Verse 17. - I have perfumed my bed with myrrh, aloes, and cinnamon. The substances mentioned were dissolved in or mixed with water, and then sprinkled on the couch. The love of such things is reckoned as a sign of luxury and vice (Isaiah 3:20, etc.). The three perfumes are mentioned together in Song of Solomon 4:14; "myrrh, aloes, and cassia," in Psalm 45:8. Septuagint, "I have sprinkled my couch with saffron, and my house with cinnamon." Myrrh is nowadays imported chiefly from Bombay, but it seems to be found in Arabia and on the coasts of the Red Sea and Persian Gulf. It is a gummy substance exuding from the bark of the balsamodendron when wounded, and possessing an aromatic odour not particularly agreeable to modern tastes. It was one of the ingredients of the holy oil (Exodus 30:28), and was used in the purification of women (Esther 2:12), as well as in perfuming persons and things, and, mixed with aloes, in embalming dead bodies (John 19:39). Aloes is the inspissated juice of the leaves of the aloe, a leguminous plant growing in India, Cochin China, Abyssinia, and Socotra. The ancients used the dried root for aromatic purposes. It is mentioned by Balaam (Numbers 24:6). Cinnamon, which is the same word in Hebrew and Greek, is the fragrant bark of a tree growing in Ceylon and India and the east coast of Africa.

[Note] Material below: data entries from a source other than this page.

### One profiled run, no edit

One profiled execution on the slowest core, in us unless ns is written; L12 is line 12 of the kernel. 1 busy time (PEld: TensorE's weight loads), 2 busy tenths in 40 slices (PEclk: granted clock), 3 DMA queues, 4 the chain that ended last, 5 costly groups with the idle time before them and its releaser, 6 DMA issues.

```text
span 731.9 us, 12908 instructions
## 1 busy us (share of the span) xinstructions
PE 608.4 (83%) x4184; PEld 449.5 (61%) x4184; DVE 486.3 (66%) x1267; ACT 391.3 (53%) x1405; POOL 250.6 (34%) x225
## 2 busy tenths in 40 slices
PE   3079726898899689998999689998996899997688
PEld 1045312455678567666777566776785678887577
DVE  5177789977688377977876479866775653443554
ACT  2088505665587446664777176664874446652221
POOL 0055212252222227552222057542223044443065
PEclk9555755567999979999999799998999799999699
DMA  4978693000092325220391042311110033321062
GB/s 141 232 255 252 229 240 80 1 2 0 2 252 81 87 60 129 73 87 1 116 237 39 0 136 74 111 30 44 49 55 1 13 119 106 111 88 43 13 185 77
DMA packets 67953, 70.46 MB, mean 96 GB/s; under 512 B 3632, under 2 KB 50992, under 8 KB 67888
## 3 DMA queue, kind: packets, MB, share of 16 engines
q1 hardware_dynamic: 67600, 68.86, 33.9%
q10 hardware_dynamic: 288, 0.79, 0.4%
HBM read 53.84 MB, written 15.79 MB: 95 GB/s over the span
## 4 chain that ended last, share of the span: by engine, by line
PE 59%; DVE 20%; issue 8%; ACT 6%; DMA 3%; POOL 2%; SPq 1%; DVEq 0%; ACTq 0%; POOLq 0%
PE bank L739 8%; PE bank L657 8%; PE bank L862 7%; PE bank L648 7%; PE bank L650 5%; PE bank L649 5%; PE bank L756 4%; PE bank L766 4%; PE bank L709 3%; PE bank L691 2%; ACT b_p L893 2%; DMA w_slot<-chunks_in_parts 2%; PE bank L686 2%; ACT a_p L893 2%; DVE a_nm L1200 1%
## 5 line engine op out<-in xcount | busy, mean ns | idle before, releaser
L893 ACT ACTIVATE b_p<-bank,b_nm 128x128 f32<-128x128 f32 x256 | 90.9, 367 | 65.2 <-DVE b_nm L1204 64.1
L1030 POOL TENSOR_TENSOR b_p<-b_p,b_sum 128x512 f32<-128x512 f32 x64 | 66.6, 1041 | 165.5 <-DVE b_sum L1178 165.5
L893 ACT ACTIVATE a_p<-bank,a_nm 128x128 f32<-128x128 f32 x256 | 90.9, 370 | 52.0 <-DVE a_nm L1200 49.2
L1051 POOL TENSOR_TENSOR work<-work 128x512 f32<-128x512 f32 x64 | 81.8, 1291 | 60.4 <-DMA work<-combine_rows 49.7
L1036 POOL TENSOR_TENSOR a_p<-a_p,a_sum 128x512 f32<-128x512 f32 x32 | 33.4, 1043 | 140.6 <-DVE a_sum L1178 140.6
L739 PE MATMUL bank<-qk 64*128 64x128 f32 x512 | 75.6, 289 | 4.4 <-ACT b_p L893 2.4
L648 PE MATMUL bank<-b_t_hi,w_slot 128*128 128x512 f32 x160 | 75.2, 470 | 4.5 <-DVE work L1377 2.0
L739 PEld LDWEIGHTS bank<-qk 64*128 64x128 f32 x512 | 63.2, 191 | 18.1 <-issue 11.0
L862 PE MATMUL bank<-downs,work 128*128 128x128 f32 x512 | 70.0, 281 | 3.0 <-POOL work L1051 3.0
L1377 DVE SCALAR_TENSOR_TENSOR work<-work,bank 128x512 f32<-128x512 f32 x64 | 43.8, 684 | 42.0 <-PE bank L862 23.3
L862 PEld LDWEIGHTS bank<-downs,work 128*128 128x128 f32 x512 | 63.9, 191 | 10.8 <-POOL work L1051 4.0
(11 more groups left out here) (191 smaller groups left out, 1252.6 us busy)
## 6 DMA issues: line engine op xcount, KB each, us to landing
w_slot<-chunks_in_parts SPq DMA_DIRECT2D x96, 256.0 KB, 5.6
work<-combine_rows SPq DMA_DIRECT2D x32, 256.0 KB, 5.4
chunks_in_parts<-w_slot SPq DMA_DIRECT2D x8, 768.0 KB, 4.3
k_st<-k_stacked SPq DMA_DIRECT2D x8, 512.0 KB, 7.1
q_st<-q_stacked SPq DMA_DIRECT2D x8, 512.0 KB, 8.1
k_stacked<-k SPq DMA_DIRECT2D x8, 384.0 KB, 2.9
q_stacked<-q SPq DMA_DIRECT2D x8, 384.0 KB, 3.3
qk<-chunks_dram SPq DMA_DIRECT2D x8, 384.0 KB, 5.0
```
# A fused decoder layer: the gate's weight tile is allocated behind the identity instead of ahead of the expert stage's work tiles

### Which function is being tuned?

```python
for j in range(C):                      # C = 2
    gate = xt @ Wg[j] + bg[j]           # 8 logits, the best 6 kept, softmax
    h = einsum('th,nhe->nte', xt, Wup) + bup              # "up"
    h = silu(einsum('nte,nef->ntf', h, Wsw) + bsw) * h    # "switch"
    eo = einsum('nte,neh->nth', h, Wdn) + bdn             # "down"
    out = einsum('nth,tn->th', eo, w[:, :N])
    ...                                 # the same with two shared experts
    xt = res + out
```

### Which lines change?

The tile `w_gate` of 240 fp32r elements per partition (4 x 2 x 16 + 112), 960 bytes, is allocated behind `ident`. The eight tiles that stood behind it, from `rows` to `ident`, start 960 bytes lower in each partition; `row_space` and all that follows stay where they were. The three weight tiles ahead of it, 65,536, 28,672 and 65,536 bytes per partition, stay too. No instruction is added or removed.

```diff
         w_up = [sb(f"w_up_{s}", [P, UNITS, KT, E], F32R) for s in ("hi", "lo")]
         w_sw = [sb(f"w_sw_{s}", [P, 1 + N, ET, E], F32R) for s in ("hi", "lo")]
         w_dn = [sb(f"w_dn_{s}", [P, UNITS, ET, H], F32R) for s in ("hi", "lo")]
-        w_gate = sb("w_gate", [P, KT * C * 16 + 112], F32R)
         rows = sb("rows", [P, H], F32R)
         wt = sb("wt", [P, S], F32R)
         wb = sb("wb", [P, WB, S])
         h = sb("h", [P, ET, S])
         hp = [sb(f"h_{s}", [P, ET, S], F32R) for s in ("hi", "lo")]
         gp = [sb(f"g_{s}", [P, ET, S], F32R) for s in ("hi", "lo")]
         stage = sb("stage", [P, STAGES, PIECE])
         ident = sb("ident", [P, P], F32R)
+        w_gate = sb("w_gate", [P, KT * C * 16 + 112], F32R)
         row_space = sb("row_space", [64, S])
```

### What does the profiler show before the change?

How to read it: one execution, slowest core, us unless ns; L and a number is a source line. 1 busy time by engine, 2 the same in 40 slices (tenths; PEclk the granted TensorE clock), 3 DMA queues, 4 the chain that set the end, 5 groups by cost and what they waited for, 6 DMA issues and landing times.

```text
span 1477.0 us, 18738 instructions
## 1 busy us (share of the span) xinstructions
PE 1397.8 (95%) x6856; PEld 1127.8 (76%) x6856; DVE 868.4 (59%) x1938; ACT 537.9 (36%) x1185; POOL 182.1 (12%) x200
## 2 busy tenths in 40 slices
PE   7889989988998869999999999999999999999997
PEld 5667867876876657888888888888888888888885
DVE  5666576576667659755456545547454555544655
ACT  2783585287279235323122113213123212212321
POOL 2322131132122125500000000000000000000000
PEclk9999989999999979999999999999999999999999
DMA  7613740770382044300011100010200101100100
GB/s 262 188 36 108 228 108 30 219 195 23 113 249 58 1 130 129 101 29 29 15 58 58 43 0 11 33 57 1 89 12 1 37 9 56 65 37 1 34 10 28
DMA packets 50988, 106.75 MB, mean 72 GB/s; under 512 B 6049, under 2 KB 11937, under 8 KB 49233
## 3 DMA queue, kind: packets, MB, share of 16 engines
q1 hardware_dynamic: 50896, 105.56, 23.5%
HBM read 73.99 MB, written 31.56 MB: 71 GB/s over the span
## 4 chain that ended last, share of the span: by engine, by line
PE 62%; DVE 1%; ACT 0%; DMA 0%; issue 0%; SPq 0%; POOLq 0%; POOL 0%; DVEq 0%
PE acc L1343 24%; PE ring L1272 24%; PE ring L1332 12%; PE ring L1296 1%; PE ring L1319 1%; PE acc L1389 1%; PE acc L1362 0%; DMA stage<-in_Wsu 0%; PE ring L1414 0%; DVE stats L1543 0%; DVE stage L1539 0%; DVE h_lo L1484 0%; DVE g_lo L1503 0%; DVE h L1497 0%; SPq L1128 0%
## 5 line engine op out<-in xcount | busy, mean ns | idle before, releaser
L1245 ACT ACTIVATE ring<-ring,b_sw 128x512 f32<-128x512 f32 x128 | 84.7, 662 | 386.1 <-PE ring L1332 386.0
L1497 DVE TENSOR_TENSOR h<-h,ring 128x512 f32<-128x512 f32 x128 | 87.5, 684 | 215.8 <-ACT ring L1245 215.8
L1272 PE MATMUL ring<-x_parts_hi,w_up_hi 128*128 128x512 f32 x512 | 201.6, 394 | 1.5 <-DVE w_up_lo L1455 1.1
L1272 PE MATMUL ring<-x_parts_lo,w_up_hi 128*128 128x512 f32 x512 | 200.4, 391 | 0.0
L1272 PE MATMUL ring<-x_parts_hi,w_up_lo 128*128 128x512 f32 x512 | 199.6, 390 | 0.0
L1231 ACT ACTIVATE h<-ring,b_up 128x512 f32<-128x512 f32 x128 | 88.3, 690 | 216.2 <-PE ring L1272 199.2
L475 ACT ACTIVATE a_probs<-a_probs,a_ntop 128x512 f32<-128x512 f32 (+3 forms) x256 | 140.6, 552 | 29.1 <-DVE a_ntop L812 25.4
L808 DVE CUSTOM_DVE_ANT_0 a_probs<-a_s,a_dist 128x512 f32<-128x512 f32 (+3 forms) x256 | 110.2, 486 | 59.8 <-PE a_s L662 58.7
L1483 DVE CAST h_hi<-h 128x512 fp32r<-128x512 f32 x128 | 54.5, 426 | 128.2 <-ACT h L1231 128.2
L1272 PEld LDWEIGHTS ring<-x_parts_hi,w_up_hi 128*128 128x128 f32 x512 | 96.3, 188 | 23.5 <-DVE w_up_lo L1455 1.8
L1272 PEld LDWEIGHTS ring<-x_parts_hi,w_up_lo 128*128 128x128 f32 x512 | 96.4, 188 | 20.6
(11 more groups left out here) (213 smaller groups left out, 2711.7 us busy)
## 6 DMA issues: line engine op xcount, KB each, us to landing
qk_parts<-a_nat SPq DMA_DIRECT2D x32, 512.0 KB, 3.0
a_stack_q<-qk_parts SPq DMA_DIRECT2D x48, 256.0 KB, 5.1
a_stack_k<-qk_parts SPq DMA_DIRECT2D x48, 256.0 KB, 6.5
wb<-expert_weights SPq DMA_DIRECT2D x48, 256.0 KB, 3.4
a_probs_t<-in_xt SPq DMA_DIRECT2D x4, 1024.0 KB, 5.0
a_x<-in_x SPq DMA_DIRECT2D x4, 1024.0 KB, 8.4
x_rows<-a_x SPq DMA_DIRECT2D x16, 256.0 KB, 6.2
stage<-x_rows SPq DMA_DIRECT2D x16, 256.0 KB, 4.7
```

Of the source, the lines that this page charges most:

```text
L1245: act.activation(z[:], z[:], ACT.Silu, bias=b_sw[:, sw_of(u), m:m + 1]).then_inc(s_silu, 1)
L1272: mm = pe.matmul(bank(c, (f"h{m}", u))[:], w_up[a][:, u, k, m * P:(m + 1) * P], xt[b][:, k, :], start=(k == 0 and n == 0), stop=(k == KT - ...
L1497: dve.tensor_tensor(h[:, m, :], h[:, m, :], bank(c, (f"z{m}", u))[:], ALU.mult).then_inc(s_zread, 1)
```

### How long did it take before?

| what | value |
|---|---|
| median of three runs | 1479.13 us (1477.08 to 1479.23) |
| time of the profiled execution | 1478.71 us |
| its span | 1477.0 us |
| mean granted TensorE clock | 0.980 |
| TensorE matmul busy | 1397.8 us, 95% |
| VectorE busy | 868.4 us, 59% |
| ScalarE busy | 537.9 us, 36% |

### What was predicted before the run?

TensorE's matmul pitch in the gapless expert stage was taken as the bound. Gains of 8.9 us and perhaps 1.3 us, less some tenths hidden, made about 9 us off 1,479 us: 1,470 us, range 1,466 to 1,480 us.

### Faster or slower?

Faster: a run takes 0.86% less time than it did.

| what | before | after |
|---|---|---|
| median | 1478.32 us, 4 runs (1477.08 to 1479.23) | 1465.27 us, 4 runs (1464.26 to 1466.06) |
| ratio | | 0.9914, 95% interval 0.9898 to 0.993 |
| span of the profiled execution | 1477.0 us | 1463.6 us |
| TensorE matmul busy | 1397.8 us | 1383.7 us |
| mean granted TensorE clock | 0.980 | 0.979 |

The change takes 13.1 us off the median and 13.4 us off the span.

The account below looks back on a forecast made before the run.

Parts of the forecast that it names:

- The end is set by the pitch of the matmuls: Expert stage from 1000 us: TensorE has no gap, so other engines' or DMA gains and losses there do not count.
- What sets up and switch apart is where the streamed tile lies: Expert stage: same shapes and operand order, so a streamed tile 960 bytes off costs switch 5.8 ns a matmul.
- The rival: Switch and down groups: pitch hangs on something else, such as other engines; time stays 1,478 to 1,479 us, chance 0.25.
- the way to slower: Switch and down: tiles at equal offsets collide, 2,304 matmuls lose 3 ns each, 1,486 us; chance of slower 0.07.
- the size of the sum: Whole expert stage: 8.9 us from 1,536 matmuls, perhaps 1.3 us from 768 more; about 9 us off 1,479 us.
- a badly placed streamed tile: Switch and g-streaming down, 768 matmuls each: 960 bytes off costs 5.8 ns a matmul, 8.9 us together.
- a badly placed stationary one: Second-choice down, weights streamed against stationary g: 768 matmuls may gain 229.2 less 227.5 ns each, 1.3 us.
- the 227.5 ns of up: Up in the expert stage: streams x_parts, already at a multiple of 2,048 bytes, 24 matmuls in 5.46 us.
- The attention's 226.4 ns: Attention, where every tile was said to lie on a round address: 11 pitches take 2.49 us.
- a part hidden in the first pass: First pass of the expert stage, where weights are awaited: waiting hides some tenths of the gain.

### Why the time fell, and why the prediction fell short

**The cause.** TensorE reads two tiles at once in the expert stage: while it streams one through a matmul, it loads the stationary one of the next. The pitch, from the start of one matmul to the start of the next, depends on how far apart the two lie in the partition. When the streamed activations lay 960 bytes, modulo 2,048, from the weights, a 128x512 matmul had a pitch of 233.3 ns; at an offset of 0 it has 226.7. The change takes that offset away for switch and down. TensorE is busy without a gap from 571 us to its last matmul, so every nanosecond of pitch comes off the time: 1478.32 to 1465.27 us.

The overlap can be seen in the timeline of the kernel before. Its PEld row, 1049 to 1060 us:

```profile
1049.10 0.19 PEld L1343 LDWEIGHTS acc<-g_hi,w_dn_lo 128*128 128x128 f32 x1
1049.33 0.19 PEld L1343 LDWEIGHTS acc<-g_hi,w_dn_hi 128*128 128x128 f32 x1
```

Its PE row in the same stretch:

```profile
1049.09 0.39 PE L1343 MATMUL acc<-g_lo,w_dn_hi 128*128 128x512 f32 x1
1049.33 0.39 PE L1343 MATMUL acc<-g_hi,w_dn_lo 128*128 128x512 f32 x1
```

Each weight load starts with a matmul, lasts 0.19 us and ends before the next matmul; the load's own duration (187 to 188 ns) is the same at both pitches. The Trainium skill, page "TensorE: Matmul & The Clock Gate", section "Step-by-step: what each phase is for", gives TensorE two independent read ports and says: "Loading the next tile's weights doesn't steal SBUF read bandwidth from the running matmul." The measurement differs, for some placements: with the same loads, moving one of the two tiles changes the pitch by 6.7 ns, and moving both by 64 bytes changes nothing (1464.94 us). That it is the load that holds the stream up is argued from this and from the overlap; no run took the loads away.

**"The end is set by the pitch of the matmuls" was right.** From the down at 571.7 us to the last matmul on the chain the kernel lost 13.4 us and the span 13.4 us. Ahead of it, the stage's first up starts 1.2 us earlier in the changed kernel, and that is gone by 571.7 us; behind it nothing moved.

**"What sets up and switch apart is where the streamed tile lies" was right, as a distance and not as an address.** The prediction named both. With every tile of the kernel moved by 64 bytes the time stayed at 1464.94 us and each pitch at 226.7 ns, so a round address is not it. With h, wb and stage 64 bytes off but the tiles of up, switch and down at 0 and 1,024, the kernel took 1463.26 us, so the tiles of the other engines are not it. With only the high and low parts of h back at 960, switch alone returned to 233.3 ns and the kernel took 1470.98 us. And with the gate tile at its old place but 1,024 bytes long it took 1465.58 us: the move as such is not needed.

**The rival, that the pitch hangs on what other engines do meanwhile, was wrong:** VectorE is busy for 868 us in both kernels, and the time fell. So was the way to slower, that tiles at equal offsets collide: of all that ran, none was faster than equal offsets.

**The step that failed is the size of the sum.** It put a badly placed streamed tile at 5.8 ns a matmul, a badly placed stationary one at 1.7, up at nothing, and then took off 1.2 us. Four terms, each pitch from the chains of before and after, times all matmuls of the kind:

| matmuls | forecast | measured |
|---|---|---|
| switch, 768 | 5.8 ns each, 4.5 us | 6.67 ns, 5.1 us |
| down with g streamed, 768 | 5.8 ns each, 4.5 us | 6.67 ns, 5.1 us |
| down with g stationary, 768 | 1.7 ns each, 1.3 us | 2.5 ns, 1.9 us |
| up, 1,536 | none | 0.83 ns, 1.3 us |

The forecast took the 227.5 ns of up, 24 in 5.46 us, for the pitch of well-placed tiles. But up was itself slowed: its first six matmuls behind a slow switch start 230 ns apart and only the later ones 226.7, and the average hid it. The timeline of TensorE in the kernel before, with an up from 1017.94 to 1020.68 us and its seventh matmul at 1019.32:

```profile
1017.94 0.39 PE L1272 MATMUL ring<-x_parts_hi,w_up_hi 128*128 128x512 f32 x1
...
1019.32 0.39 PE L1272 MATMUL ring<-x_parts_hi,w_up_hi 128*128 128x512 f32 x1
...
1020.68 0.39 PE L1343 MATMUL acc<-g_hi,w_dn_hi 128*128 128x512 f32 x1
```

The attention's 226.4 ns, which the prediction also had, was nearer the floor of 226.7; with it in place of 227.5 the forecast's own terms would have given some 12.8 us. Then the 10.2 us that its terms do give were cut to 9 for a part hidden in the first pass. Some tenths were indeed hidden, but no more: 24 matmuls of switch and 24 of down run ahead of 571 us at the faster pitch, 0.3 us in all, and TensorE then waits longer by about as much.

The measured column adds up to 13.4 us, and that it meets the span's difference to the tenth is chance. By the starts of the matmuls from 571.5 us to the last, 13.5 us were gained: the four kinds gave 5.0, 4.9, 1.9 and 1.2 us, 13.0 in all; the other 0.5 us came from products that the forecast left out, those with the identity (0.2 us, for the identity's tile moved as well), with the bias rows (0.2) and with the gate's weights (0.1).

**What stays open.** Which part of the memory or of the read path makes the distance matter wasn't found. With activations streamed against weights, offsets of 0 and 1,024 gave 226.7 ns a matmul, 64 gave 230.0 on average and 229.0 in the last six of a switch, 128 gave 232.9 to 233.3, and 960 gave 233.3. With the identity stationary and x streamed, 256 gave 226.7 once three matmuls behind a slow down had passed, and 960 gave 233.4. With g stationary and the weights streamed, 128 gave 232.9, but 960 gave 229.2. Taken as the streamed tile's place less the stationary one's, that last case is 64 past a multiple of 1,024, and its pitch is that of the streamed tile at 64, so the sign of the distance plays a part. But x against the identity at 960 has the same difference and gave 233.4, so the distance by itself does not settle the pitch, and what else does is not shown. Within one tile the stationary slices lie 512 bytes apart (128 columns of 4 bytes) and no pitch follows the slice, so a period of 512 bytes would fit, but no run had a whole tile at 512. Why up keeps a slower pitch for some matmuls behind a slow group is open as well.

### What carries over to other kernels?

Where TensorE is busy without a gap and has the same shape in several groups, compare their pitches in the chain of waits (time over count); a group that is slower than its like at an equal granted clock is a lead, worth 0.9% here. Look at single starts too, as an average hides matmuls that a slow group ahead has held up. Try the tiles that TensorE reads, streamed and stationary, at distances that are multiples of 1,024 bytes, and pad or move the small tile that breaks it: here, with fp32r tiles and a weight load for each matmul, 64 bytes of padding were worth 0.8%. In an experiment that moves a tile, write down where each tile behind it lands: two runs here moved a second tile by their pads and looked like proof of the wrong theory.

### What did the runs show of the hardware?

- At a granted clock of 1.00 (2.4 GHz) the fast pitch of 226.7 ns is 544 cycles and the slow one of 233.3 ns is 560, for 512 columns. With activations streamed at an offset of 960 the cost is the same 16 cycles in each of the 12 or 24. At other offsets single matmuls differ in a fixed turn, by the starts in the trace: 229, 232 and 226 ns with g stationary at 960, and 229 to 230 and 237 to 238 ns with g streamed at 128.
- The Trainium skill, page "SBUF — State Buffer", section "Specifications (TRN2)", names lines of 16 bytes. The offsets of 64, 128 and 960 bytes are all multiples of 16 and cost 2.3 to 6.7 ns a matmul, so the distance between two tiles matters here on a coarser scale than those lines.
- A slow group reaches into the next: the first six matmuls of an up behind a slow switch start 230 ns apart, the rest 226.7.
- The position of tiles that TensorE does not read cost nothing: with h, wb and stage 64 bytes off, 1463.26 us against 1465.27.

Gill's Exposition of the Entire Bible
I have perfumed my bed,.... As she had made it entertaining to the senses of seeing and feeling, it being showy and gaudy, soft and easy; so to the sense of smelling; and all to provoke lust, and draw into her embraces; by censing it with incense, as Donesh in Jarchi; or by sprinkling (s) a liquor, made of the following spices, on the head, posts, and sides of the bed, to remove all ill scents, and make it more acceptable; so the Targum, Vulgate Latin, Septuagint, and all the Oriental versions, render it, "I sprinkled my bed": or, it may be, by suffumigation, which women are said to use with their garments and bed clothes (t). Even this the harlot did,
with myrrh, aloes, and cinnamon; all odorous, and of a sweet smell: Horace (u) speaks of the anointed beds of such persons; and of the above spices ointments were made, with which the harlot's bed might be perfumed. Cinnamon, and odours, and ointments, and frankincense, are reckoned among the wares of Babylon, or the church of Rome, Revelation 18:13.
(s) Plin. Nat. Hist. l. 13. c. 1.((t) Clemens Alex. Paedagog. l. 2. c. 8. p. 177. (u) "Uctis cubilibus pellicum", Epod. Ode. 5. v. 69, 70.
Jamieson-Fausset-Brown Bible Commentary
17. bed—a place for sleeping.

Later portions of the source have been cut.